#### [Exercise description]
Read through the entries below and return each line with the word "freed".

Items from a data source
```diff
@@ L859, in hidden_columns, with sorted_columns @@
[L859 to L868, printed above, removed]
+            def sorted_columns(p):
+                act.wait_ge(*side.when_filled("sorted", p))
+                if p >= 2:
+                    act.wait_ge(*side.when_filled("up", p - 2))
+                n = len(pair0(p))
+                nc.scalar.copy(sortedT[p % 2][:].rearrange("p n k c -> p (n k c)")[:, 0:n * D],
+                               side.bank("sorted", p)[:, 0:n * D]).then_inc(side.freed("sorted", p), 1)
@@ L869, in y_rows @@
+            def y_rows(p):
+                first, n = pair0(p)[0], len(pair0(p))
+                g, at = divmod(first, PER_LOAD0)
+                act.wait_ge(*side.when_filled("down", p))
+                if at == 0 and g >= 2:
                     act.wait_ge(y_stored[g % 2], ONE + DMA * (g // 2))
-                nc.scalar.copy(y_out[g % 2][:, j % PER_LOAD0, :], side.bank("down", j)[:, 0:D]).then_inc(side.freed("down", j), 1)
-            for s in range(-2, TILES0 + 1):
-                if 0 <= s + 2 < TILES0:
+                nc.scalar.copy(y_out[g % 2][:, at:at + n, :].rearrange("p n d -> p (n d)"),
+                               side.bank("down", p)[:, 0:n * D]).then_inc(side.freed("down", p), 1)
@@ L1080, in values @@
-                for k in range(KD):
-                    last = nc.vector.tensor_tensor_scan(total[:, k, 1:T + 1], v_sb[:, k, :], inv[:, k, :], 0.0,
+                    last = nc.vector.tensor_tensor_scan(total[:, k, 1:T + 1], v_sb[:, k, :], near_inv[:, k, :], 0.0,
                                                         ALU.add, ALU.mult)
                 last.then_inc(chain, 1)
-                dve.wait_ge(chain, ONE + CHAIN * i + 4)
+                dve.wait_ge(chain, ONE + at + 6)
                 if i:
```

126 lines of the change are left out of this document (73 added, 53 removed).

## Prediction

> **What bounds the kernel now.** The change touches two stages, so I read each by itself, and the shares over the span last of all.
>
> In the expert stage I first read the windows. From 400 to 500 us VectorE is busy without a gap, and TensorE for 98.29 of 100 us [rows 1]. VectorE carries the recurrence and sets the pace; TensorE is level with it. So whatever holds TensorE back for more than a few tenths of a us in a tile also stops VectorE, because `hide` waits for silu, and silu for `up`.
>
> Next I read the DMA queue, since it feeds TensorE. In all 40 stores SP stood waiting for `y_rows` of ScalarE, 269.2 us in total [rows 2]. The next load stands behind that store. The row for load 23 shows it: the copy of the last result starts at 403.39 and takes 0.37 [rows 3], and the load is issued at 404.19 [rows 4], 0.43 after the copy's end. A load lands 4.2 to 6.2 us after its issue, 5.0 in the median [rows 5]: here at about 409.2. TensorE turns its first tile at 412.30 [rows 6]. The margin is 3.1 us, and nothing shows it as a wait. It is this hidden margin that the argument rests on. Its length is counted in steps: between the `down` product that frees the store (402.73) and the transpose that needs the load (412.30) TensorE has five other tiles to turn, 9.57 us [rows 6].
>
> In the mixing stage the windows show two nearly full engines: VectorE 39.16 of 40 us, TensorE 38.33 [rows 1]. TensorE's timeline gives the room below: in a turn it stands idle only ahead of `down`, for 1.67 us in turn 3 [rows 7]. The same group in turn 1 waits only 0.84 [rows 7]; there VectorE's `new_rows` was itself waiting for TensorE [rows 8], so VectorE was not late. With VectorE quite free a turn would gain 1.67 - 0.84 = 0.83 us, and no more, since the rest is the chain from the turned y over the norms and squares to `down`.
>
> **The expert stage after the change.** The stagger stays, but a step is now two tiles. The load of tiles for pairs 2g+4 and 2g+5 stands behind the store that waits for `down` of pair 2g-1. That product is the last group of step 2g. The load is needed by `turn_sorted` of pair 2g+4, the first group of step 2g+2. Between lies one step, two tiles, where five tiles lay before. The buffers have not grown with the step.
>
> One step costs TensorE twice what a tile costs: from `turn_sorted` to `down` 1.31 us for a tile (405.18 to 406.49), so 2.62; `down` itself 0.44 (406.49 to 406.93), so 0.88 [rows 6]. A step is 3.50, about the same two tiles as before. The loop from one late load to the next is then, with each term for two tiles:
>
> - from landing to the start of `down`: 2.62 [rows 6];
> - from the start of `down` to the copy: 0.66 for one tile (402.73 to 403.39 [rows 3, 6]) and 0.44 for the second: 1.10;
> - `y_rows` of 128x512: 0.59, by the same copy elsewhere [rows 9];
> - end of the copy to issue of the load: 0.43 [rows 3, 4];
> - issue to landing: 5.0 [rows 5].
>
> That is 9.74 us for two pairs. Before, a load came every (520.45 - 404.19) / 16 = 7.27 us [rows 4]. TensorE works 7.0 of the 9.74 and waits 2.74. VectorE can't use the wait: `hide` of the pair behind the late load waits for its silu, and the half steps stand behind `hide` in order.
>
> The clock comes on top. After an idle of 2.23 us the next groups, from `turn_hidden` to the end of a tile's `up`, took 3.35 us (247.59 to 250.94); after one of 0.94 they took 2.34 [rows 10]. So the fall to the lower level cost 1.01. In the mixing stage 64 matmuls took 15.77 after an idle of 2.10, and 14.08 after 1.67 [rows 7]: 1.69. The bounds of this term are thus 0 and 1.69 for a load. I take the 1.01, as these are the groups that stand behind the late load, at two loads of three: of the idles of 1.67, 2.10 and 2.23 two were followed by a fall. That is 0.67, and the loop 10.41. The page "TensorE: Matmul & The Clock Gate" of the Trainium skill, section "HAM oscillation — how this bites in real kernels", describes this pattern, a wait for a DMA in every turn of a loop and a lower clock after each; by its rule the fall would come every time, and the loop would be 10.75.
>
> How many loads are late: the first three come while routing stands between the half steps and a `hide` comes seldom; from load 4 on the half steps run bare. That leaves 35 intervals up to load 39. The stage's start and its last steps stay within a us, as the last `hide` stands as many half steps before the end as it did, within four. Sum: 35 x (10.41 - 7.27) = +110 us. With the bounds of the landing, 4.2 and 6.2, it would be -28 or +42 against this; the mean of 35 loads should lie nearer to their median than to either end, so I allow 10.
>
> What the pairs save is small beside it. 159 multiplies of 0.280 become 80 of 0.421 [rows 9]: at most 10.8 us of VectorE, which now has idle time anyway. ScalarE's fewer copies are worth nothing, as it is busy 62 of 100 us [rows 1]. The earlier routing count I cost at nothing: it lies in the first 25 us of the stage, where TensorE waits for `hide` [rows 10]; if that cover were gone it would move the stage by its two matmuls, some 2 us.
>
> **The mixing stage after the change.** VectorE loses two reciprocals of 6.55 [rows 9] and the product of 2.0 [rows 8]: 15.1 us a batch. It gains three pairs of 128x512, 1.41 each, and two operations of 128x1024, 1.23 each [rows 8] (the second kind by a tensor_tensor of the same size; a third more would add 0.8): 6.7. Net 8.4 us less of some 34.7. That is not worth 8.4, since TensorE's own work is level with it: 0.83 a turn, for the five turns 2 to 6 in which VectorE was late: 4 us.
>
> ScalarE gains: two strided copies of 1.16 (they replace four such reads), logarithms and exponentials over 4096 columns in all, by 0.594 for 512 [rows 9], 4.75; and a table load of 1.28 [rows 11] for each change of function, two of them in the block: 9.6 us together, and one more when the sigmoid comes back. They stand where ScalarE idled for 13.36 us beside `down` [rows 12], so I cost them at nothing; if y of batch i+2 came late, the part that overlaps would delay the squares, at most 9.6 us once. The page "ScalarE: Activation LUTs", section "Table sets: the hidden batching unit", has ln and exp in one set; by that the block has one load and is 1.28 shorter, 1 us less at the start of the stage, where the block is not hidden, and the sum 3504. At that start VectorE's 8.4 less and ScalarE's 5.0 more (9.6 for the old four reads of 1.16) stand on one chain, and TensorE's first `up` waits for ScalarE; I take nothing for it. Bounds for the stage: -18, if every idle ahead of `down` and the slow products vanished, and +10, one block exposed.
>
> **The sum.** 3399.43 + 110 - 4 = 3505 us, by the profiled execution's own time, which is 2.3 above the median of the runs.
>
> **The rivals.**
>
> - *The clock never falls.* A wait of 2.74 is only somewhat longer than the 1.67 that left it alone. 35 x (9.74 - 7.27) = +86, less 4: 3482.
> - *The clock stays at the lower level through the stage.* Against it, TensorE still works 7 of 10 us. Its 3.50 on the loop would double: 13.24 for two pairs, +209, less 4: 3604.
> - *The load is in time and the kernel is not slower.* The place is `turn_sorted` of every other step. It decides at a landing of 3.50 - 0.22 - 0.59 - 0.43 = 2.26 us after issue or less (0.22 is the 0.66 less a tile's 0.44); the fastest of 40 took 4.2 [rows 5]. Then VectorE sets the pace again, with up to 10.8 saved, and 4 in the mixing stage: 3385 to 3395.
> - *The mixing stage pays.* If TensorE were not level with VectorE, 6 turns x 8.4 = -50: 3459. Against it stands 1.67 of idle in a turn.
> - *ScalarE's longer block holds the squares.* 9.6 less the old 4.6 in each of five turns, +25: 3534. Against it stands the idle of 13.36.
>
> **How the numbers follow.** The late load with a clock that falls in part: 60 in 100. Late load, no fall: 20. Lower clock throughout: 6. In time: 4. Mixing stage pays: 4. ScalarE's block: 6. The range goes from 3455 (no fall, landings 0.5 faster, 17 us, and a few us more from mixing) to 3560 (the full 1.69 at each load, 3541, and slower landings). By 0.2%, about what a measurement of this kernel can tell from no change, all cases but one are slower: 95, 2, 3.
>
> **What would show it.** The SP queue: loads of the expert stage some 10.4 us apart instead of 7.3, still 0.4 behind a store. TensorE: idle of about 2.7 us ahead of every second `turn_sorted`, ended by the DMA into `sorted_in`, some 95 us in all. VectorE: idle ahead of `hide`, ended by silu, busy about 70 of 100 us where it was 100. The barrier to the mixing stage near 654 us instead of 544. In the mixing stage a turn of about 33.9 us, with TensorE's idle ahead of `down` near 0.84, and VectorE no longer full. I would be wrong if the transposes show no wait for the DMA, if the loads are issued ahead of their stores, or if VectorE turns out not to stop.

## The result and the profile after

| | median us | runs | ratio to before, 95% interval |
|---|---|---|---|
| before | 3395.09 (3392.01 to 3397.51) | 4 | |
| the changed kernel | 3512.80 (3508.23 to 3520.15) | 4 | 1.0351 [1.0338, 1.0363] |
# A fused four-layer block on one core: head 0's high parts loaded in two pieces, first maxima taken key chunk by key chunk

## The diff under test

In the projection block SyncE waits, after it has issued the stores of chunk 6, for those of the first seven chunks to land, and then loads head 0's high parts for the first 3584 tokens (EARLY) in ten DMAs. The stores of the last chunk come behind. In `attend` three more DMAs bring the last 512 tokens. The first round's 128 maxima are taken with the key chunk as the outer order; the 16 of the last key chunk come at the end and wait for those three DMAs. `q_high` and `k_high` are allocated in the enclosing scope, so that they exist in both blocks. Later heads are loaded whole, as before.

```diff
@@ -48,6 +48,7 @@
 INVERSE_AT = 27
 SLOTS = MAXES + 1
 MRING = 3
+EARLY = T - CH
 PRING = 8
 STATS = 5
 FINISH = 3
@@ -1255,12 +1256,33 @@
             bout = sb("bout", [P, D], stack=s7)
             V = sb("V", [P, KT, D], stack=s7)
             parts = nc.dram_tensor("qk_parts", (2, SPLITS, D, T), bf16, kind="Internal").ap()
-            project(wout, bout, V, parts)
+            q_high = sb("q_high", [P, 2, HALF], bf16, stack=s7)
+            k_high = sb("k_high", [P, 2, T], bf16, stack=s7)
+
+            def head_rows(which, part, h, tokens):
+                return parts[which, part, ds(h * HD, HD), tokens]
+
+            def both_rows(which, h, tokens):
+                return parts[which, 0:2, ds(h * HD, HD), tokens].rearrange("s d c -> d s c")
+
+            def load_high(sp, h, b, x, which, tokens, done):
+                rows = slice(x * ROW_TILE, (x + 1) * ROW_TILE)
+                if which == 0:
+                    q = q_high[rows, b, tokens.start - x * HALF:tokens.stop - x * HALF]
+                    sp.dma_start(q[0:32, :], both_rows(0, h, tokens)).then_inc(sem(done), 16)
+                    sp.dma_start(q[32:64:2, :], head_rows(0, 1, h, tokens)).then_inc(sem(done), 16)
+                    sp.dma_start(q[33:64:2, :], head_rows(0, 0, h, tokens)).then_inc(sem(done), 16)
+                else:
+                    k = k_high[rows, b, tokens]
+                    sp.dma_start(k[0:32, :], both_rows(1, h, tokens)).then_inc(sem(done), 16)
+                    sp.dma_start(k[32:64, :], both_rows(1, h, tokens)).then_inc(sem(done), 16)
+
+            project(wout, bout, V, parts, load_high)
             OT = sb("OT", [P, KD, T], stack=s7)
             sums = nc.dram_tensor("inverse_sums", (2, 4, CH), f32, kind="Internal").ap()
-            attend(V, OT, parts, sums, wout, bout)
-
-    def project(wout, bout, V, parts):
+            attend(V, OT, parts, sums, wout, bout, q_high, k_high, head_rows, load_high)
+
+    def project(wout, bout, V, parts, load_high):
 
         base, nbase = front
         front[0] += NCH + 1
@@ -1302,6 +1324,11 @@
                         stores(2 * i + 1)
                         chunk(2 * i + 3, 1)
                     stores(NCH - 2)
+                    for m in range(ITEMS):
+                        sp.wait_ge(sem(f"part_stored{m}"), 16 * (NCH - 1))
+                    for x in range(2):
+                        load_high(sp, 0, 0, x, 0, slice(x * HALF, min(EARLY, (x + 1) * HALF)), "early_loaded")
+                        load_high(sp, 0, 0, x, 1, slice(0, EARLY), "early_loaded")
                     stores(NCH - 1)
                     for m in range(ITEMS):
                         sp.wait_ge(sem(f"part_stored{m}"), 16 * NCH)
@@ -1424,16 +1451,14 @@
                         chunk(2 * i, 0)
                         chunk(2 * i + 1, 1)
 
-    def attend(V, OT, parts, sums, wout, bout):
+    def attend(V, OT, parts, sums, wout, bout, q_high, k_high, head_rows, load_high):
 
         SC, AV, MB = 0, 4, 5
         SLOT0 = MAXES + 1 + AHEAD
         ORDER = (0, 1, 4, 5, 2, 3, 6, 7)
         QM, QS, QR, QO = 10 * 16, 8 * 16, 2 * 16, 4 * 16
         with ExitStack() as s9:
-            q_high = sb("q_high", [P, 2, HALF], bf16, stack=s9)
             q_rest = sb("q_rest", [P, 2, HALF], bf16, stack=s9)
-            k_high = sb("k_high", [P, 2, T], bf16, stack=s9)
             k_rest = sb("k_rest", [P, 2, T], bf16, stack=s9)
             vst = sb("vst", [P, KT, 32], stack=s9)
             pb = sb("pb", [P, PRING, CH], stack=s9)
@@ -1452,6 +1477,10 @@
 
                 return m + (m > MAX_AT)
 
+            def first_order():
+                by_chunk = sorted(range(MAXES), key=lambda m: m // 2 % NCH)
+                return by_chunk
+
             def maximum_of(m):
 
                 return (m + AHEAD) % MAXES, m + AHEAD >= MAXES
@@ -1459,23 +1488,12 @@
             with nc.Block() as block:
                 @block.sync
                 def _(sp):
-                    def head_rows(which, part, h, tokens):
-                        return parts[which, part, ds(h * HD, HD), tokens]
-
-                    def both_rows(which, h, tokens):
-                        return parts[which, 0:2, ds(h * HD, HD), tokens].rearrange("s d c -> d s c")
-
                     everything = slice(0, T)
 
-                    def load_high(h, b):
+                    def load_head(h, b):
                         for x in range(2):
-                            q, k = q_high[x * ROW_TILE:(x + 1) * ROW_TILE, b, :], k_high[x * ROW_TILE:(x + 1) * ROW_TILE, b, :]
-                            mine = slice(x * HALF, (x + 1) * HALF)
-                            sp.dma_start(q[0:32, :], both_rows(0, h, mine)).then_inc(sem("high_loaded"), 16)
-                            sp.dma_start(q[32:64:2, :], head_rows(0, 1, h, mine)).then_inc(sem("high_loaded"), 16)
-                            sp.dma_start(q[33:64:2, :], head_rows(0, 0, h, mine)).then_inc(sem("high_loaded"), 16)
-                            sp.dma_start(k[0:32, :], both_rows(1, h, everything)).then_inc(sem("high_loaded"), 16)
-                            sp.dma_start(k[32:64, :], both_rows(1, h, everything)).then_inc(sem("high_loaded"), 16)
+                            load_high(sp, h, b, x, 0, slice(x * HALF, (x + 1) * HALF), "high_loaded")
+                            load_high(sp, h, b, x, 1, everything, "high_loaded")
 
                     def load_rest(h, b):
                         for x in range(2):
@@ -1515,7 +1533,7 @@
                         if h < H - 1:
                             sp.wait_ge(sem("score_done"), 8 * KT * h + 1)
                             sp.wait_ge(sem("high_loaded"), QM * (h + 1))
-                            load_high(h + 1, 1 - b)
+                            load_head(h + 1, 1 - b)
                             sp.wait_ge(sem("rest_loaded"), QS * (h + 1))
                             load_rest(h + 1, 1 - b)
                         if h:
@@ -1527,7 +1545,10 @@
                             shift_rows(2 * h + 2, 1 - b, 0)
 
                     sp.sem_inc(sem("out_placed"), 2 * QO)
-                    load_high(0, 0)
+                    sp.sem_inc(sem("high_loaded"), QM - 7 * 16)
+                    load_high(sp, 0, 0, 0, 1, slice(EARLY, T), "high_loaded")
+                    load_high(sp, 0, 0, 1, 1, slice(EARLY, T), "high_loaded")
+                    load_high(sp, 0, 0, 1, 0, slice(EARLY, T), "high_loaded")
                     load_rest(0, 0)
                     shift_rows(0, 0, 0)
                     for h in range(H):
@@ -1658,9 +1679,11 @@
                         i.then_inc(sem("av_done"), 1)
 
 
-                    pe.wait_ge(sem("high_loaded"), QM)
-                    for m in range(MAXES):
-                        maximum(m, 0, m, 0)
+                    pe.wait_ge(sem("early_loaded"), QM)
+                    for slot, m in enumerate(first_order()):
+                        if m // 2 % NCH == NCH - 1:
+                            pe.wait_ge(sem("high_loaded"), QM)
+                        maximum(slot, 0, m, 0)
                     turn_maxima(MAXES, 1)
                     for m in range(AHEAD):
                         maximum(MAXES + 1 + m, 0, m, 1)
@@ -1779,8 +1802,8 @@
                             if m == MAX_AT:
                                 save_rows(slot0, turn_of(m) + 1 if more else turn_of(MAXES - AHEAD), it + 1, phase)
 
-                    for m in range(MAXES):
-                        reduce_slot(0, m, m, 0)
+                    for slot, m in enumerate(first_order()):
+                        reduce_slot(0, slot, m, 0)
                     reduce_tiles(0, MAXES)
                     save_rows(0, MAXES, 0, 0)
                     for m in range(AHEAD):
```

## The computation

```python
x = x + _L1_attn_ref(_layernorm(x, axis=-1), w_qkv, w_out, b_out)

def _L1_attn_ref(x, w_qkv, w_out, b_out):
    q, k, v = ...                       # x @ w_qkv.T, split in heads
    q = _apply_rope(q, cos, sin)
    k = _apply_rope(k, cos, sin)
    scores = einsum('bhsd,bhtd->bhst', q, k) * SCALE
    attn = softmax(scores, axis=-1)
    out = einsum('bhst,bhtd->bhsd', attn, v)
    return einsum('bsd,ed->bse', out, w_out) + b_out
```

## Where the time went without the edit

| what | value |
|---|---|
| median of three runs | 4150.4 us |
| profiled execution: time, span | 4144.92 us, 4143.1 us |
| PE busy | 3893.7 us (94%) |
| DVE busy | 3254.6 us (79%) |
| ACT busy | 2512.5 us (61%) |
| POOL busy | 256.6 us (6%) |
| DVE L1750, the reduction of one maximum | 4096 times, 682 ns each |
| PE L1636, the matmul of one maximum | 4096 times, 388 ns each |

#### [Solution]
+                               side.bank("sorted", p)[:, 0:n * D]).then_inc(side.freed("sorted", p), 1)
-                nc.scalar.copy(y_out[g % 2][:, j % PER_LOAD0, :], side.bank("down", j)[:, 0:D]).then_inc(side.freed("down", j), 1)
+                               side.bank("down", p)[:, 0:n * D]).then_inc(side.freed("down", p), 1)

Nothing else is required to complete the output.